# Machine Learning Algorithms in a Different Context: Smooth Fields From Particles

Sun, May 27, 2018I recently gave a talk about some new hydrodynamics schemes that we’re implementing in SWIFT, our cosmological simulation code. A hydrodynamics scheme takes a density field (or something similar) as an input, and then tells you how to move the elements due to the fluid forces that each element experiences. These schemes are all Lagrangian - they use particles - rather than the more traditional Eulerian grid schemes. This is handy, as a Lagrangian scheme gives you a bunch of conservation properties for free, and with particles you can automatically sample denser regions with more elements rather than having to “refine” your grid. Whilst putting together this talk, I noticed that there weren’t that many good descriptions about how we get a smooth density field from a collection of particles, so I thought I’d put one together!

For a Lagrangian scheme to work, we’re going to need a way to construct smooth field properties based on the particles, such as the density. It is no use if I can only use the particle properties – parts of a fluid need to know about each other! To do that, we’ll use some concepts that are rife in the machine learning community, but are often over-complicated: nearest-neighbour searching and kernel weighting.

## The problem

Say that I give you the following distribution of particles:

Clearly, the field circled in orange is a higher density than the one in green, but how would I go about programatically

a) Finding dense regions, and b) Getting an accurate measure of density in those reigions?

This problem turns out to be more complicated than you would first imagine.

## Attempt 1: Using a grid

The simplest thing that we can do is overlay a grid on the particles, using a fixed cell size. Then, the density in a cell is simply the number of particles in that cell divided by the size of the cell.

The problem with this is that we’re now throwing away one of the key advantages of a particle-based method; the denser regions are sampled automatically by more particles. We might have as well just used a grid from the start. Also, if we refine this grid down and down to get a nice high-resolution image, we’ll just get a scatterplot, not a nice field.

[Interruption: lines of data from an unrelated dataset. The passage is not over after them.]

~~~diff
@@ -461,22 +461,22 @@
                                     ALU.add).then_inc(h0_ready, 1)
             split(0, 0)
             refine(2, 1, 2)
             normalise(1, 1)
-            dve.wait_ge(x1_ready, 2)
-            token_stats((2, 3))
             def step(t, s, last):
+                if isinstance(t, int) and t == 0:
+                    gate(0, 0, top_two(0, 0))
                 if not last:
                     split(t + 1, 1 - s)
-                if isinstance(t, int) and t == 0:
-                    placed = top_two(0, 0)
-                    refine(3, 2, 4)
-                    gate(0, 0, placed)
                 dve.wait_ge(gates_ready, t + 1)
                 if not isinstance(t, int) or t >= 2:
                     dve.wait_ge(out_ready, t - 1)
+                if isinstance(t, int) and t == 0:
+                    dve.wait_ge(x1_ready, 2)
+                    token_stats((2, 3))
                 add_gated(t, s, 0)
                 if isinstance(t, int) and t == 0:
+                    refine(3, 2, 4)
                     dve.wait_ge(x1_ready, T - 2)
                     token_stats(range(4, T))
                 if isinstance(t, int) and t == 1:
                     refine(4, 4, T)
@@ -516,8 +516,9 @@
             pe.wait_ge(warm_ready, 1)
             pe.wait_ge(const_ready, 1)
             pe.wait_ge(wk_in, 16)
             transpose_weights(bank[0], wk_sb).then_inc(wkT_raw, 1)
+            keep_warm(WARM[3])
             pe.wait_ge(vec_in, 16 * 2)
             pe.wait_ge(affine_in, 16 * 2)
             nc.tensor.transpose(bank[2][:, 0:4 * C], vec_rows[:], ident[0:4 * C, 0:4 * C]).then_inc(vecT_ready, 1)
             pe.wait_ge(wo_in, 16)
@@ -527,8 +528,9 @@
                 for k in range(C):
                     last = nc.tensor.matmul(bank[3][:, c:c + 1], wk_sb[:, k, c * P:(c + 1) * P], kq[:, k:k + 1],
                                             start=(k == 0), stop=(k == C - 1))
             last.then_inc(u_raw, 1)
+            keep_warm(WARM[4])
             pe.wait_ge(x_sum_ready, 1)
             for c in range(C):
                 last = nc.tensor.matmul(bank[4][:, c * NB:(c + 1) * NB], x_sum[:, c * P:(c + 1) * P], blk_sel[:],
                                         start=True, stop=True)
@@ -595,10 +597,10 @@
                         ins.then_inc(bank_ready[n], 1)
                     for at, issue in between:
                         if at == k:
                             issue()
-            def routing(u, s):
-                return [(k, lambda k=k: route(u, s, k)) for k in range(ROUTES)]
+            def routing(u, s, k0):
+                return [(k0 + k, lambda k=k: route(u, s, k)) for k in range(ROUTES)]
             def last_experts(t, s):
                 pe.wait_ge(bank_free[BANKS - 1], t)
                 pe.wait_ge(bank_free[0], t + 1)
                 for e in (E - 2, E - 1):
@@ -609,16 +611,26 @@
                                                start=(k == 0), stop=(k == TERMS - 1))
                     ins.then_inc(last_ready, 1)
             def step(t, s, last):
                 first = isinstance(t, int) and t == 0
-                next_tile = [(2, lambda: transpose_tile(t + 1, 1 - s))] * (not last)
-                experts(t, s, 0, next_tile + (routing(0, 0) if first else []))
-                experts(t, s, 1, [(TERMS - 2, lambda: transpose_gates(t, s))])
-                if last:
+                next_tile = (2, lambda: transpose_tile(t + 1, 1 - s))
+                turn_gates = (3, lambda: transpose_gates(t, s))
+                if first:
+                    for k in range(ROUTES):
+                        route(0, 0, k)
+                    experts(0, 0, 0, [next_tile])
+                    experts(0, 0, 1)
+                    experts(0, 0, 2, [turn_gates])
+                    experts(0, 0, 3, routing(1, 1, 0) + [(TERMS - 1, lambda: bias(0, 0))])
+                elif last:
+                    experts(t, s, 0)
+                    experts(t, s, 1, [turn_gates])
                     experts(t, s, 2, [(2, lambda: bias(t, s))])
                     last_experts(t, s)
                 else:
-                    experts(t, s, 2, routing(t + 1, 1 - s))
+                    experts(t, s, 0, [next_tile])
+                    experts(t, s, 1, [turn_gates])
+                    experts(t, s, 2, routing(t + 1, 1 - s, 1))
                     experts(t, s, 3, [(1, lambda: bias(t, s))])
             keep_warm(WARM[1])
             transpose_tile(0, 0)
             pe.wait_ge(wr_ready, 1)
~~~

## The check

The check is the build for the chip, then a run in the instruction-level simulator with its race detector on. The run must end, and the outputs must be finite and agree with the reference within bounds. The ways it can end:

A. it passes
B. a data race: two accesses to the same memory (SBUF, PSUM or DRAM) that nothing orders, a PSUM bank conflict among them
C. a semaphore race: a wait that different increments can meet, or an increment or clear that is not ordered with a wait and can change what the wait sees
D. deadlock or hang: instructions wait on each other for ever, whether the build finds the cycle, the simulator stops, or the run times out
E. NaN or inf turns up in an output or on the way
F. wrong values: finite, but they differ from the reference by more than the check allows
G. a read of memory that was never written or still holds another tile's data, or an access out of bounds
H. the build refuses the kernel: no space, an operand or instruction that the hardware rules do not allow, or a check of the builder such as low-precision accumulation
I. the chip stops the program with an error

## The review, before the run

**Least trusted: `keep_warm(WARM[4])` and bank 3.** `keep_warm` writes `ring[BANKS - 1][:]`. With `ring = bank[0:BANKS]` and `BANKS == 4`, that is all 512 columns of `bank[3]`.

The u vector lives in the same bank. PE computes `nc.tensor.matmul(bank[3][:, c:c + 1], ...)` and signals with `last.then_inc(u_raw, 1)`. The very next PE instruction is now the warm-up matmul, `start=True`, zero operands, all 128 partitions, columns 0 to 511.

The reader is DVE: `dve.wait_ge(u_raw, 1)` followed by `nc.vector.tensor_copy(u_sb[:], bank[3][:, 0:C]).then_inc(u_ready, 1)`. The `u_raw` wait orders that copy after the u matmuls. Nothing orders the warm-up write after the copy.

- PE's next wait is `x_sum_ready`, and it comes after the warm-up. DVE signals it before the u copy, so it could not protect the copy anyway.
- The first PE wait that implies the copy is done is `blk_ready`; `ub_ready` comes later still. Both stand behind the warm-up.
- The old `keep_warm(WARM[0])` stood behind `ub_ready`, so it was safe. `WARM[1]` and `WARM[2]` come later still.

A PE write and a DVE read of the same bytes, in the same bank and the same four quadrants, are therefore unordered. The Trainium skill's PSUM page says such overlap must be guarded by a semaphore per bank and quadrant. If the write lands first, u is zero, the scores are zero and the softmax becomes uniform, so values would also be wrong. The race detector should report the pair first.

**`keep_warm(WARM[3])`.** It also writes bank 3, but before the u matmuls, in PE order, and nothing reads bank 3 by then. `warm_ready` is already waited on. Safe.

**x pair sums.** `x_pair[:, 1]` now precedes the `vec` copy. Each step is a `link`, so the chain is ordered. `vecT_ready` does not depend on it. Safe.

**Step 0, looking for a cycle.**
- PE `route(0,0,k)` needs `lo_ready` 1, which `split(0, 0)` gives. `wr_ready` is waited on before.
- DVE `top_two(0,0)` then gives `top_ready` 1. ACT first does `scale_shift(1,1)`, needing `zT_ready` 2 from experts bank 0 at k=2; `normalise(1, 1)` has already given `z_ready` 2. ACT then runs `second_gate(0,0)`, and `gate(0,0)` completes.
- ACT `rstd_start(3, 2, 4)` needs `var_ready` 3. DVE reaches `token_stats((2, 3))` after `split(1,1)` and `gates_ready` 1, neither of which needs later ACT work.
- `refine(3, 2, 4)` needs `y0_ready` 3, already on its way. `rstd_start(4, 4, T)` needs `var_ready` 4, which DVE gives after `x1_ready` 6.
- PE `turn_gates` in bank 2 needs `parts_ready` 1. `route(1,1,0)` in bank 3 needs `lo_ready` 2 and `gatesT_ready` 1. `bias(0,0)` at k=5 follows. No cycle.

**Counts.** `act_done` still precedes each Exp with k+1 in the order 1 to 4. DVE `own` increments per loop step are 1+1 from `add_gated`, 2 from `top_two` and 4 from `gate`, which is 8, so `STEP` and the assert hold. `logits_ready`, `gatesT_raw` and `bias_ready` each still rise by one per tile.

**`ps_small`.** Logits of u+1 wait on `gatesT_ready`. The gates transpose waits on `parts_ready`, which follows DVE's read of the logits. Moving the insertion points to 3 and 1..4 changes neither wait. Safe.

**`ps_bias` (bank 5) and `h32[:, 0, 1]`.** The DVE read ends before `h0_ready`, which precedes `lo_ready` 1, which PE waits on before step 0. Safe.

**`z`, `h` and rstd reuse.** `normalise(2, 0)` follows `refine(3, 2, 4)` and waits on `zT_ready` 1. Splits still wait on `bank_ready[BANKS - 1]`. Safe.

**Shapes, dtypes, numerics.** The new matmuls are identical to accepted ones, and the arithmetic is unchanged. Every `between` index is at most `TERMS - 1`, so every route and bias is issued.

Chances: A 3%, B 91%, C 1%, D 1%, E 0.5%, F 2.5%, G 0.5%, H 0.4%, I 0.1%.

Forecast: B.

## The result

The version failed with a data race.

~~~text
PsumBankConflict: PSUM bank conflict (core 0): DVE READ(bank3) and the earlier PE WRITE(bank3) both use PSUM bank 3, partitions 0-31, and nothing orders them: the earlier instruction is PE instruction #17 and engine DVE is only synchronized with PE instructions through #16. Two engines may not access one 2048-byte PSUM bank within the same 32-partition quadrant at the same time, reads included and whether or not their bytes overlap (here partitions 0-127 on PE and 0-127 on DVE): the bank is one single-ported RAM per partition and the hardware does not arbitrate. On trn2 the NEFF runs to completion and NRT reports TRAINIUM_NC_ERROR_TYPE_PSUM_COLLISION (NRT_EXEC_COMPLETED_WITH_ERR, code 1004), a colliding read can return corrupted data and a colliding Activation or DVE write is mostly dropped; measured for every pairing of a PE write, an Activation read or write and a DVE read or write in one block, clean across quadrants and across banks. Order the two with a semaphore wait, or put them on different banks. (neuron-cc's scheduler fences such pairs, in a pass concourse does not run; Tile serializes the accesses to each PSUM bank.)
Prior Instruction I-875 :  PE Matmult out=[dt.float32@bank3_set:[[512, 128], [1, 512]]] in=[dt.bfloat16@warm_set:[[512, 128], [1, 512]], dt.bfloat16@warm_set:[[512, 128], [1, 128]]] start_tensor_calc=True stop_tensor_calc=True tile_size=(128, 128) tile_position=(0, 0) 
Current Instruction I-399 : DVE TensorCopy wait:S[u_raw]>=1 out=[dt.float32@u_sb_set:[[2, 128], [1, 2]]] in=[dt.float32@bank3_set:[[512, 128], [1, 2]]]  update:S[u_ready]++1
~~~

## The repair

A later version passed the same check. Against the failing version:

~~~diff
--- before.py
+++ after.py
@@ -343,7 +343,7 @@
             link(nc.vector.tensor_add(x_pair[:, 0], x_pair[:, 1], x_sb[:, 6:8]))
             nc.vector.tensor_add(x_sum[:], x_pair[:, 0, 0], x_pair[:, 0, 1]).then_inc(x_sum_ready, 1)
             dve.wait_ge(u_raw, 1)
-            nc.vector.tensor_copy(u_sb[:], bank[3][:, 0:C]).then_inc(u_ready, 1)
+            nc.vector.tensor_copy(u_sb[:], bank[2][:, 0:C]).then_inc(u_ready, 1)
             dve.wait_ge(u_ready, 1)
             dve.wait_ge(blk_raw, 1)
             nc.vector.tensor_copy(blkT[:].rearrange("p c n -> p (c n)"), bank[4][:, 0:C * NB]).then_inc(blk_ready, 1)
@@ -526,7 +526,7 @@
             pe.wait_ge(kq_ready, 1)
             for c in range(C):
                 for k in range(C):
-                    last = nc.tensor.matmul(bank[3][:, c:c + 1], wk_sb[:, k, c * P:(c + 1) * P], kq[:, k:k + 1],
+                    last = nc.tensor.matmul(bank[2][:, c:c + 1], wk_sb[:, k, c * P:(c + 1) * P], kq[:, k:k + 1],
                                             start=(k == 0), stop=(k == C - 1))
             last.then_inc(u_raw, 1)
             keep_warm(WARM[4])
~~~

## Attempt 2: Different Volumes

One step better than the grid is to change the *volume* of each cell, keeping the number of particles in each cell constant. Then, we can construct a grid of points at which we want to evaluate the density, and grow domains around each point until we have a certain number of particles (here 30) inside our volume. To find these neighbours to make an image we can use a KD-tree, but in the simulation code we actually use a pseudo-Verlet list. To get a density all we need to do is divide the fixed mass in each sphere (or circle in our 2D case) by this volume that is different for each point in the grid.

The new image looks much better, if not a bit noisy. This strategy also has the nice property that it ensures that each “cell” has the same poisson noise as we (by construction) make sure that they all have the same number of particles in. Where this strategy breaks down, though, is in regions with rapidly changing density. Note that the circles here show how large the volume element is for the pixel at their center.

On the left we have a cluster of 9 particles, and on the right a 10th neighbour that’s quite far away. If I change the number of neighbours in the problem I go from finding the nice cluster on the left to getting some nonsense!

The addition of this single neighbour drastically changes the shape of the density profile, and in fact finds the highest density region being in between the two clusters – which it clearly is not. Dealing with this problem requires us to have a way of weighting the particles.

## Attempt 3: A smoothed density estimate

To construct a more smooth estimate of the density, we can use a smoothing kernel. This kernel ensures that particles that are further away matter less to the density estimate. We cut off the kernel, in this case, when we have 30 neighbours and define this as two times the smoothing length. The kernel we use here is a cubic spline, which is essentially an approximation to a gaussian that’s much cheaper to compute.

By using the smoothed density,

we can re-construct the smooth density map in a much less noisy way.

This smoothed map is notably different than a smoothed version of the volume changing one from attempt 2. If we were to smooth the image with a gaussian filter, we would loose the information about the different smoothing lengths with densities; this version is smoothed on the scale of the data (particles), rather than our choice of pixel sizes.

We also do much better in the changing neighbour-number comparison test:

It’s not fantastic, but at least our dense location is somewhat co-located with the actual location of the particle cluster.

## Why do any of this?

Getting this smoothed estimate on the density actually allows us to construct an equation of motion that tells us how these fluids move; check out the video below that uses this in the famous Kelvin-Helmholtz test.

If you enjoyed this blog post, I suggest you go and read Daniel Price’s fantastic introduction to the method, Smoothed Particle Hydrodynamics. It’s a great way to get started!

Hopefully this has given you some idea of where else these methods that are ubiquitous in machine learning are employed! The code used to make all of these plots is available on GitHub here. It’s fairly simple, so take a look!